Learn how to find the square of a number without using multiplication(*), division(/) or math operators(pow()).
Example
Input: 5 Output: 25
The simplest solution is to add the same number for same amount of time to get the square of that number.
const square = (n) => { if( n < 0) return n; let result = n; for(let i = 1; i < n; i++){ result += n; } return result; }
Input: console.log(square(5)); Output: 25
Time complexity: O(n).
Space complexity: O(1).
An efficient approach which finds the square of a number in O(logn) without using *, /, or pow().
Conceptually this is how it works.
- Create a function which recursively calls itself to find its square.
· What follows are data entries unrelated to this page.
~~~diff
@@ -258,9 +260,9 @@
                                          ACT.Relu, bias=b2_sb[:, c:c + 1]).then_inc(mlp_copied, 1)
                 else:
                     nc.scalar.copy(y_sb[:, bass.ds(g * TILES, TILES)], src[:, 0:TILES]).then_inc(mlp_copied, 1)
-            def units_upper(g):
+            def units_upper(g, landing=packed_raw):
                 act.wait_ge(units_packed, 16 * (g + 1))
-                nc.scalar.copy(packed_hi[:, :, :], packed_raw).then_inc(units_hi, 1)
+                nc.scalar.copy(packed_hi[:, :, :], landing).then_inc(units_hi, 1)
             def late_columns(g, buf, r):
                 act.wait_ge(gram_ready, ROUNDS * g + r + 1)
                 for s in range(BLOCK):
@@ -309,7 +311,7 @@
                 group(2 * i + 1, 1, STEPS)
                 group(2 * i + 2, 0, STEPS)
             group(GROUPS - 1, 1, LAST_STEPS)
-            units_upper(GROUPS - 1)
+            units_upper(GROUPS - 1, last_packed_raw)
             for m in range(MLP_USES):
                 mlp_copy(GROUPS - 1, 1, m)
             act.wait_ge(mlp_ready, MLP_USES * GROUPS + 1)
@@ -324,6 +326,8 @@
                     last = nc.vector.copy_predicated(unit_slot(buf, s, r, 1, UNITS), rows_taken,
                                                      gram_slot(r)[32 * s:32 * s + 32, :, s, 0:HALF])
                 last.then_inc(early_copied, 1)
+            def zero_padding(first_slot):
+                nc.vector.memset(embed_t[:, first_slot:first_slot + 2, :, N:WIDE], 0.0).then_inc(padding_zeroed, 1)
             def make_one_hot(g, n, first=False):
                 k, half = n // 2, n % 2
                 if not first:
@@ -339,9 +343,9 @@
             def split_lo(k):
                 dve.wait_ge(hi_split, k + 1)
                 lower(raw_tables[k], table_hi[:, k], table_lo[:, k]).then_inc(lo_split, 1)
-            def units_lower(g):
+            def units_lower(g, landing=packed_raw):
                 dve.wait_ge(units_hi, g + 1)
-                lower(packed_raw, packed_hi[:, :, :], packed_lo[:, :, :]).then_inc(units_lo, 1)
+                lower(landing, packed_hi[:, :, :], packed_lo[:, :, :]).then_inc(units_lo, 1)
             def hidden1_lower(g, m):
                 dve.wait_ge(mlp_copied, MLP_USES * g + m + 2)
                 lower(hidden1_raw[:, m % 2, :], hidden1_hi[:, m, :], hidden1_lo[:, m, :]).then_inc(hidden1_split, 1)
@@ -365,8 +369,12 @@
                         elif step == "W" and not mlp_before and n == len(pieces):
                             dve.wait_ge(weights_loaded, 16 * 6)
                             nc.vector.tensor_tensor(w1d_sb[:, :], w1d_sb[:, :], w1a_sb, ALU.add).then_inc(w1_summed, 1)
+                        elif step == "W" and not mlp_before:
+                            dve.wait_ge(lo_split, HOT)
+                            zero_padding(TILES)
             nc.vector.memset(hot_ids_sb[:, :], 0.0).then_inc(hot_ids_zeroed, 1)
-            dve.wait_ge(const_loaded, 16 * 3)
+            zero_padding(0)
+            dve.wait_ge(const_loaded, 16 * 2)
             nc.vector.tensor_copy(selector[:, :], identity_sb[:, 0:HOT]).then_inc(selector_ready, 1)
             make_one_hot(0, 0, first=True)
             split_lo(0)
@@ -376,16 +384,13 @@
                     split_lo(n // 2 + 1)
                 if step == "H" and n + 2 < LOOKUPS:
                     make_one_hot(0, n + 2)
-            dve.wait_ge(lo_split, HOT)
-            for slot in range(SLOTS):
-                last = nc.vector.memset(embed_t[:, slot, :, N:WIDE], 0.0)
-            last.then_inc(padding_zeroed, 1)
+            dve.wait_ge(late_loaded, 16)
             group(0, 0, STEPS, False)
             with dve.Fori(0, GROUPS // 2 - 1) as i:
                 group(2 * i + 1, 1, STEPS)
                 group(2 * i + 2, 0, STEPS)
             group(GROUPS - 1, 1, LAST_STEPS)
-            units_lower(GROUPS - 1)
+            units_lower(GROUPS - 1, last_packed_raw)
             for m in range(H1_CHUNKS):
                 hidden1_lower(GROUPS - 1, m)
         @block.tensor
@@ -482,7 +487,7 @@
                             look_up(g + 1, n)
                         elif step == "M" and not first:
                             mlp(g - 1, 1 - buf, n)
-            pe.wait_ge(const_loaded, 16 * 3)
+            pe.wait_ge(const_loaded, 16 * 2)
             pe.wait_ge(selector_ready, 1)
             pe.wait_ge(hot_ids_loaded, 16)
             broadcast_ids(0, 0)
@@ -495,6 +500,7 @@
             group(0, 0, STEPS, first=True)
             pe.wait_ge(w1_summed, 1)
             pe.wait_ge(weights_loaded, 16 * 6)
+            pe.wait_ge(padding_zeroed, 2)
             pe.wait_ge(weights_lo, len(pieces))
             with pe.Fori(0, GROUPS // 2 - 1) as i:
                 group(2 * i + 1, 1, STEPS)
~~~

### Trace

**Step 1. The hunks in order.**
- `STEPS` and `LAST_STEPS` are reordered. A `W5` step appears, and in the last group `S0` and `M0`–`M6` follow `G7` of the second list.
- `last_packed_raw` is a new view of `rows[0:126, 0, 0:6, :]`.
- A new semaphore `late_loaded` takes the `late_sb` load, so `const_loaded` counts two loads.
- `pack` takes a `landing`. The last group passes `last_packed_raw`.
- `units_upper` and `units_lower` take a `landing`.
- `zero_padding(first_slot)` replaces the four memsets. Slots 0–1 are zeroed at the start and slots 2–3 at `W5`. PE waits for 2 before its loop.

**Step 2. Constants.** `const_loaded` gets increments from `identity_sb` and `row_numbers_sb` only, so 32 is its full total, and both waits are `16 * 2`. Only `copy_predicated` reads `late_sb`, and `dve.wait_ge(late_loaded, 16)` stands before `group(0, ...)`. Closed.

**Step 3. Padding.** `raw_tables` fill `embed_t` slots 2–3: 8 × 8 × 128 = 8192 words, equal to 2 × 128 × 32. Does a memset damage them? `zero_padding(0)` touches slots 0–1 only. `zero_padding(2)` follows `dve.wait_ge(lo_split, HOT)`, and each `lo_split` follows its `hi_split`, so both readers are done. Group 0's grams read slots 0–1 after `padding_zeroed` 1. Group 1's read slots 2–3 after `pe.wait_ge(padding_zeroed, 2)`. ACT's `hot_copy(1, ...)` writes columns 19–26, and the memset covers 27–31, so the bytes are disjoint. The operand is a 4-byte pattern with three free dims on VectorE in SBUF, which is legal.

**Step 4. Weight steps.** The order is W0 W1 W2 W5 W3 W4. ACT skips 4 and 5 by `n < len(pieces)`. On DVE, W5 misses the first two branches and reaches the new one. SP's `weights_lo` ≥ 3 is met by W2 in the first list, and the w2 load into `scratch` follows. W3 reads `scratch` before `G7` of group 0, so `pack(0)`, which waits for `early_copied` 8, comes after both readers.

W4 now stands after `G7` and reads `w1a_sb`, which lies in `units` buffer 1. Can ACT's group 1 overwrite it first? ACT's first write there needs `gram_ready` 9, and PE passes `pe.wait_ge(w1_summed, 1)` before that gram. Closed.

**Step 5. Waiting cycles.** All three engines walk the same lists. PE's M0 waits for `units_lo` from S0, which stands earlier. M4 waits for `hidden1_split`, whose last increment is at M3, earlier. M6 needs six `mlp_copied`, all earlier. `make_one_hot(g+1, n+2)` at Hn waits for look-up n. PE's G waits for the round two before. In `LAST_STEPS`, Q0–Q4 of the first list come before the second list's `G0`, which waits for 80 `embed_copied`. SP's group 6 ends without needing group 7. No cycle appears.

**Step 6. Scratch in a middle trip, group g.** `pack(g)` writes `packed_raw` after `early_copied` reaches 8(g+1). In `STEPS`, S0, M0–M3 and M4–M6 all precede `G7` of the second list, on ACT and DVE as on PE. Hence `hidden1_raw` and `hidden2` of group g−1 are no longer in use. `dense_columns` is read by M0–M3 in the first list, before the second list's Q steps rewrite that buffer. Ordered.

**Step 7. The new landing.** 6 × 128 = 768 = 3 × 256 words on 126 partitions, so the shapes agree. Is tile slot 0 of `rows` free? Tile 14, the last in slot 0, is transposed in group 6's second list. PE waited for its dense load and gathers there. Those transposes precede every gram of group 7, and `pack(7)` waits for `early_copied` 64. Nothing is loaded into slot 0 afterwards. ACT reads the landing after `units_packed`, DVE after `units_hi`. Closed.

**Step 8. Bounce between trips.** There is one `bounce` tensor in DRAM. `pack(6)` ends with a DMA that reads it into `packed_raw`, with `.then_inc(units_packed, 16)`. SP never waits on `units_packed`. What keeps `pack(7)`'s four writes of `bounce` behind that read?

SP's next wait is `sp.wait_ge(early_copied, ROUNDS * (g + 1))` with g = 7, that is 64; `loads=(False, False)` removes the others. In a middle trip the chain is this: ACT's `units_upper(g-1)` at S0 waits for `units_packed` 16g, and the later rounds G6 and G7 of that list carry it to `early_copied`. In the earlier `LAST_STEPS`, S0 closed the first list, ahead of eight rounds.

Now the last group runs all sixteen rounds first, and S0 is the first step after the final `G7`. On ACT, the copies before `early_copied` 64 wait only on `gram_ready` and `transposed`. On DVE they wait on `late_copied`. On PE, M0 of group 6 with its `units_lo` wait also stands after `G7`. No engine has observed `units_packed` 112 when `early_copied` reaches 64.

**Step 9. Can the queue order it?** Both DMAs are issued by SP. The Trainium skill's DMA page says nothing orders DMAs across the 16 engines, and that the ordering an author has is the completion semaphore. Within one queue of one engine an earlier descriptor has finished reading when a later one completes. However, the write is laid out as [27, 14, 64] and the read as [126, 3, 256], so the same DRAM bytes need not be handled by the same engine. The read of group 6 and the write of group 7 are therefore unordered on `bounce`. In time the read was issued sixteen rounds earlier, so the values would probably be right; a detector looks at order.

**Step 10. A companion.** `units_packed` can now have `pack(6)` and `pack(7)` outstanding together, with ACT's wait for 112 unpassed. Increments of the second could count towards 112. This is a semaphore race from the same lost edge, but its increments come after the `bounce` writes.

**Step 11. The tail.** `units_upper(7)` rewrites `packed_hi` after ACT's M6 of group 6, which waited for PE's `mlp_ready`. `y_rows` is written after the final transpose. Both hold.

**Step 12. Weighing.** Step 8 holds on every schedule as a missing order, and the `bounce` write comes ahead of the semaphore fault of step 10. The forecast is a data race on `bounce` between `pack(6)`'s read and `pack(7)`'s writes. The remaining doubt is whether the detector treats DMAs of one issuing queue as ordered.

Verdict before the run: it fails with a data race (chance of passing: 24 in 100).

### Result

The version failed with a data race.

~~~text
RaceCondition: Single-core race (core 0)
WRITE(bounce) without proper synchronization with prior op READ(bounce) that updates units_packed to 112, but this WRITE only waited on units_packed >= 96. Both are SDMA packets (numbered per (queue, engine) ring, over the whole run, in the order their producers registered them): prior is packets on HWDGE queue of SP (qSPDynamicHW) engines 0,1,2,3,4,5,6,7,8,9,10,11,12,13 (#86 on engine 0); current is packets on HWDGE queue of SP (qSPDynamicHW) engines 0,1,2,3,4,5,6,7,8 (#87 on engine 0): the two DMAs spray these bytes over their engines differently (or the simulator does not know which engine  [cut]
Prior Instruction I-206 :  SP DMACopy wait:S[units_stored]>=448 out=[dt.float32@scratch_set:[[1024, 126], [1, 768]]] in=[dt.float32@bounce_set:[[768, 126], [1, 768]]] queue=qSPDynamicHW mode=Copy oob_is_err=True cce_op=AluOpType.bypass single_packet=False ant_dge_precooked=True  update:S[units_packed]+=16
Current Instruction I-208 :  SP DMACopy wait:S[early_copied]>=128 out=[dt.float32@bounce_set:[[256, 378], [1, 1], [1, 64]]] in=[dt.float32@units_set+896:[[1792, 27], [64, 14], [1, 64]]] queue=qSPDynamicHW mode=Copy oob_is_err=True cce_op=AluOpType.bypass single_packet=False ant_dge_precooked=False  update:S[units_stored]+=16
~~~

- In each call check if the number is odd or even.
- If it is even then call the same recursively as
4*square(n/2)
. - If it is odd then
4*square(floor(n/2)) + 4*floor(n/2) + 1
. - In the end return the combined result.
function square(n){ if n === 0 return 0; if n is even return 4*square(n/2) if n is odd return 4*square(floor(n/2)) + 4*floor(n/2) + 1 } Examples: square(6) = 4*square(3) square(3) = 4*(square(1)) + 4*1 + 1 = 9 square(7) = 4*square(3) + 4*3 + 1 = 4*9 + 4*3 + 1 = 49
As we are not allowed to use any mathematical operators we will be using the bitwise shift operators to find the floor values.
const square = (n) => { // Base case if (n == 0) return 0; // Handle negative number if (n < 0) n = -n; // Get floor(n/2) using // right shift let x = n >> 1; // If n is odd if (n % 2 != 0){ return ((square(x) << 2) + (x << 2) + 1); } else { // If n is even return (square(x) << 2); } }
Input: console.log(square(6)); Output: 36
As in the each recursive call we are reducing the number by half so,
Time complexity: O(logn).
Space complexity: O(n) considering the call stacks.